Deficientes. Insuficientes?  Imperfeitos? Aqui vão alguns exemplos.
 
Quando ouvi este termo pela primeira vez imaginava algo anormal e o sentimento que me tomava era o de pena. Então comecei a vê-los pelas ruas. Transitando em suas cadeiras de rodas, com ajuda de tutores e bengalas. Caminhando com dificuldades, porém sempre presentes em todos os cantos.
 
Fui crescendo e comecei a morar perto de alguns, estudar com outros e dividir os mesmo espaços de trabalho e lazer. Percebi que nos seus olhares havia algo diferente. Talvez piedade? Talvez compaixão? Não! Certamente estes não eram os sentimentos que brilhavam em suas pupilas.
 
Então, eu já escutava o que tinham para falar.
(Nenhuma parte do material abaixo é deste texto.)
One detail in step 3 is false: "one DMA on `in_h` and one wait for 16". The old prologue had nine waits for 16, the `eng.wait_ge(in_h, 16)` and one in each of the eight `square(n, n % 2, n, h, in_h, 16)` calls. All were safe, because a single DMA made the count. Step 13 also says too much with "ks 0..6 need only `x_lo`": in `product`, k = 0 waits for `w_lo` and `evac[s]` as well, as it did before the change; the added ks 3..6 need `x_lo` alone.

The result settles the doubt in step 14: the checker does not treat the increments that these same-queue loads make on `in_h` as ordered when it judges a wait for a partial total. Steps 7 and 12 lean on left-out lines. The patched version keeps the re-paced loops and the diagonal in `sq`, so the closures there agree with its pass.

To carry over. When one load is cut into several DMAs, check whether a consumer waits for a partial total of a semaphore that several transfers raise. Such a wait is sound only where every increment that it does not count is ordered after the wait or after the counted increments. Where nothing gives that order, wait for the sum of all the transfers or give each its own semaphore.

Alguns não falavam, expressavam-se corporalmente. Outros falavam demais, pois ninguém os queria ouvir. Mas alguma mensagem sempre ficava na minha mente. Cadeirantes, na maioria das vezes com seqüelas de acidentes ou paralisias na infância comunicam-se perfeitamente. Com tudo em pessoas com problemas mentais e dependendo do nível da deficiência, o diálogo se torna mais difícil, porém não menos perfeito. O corpo fala e para bom entendedor pingo é letra. Tem muita gente que fala, fala e tu não entendes é nada!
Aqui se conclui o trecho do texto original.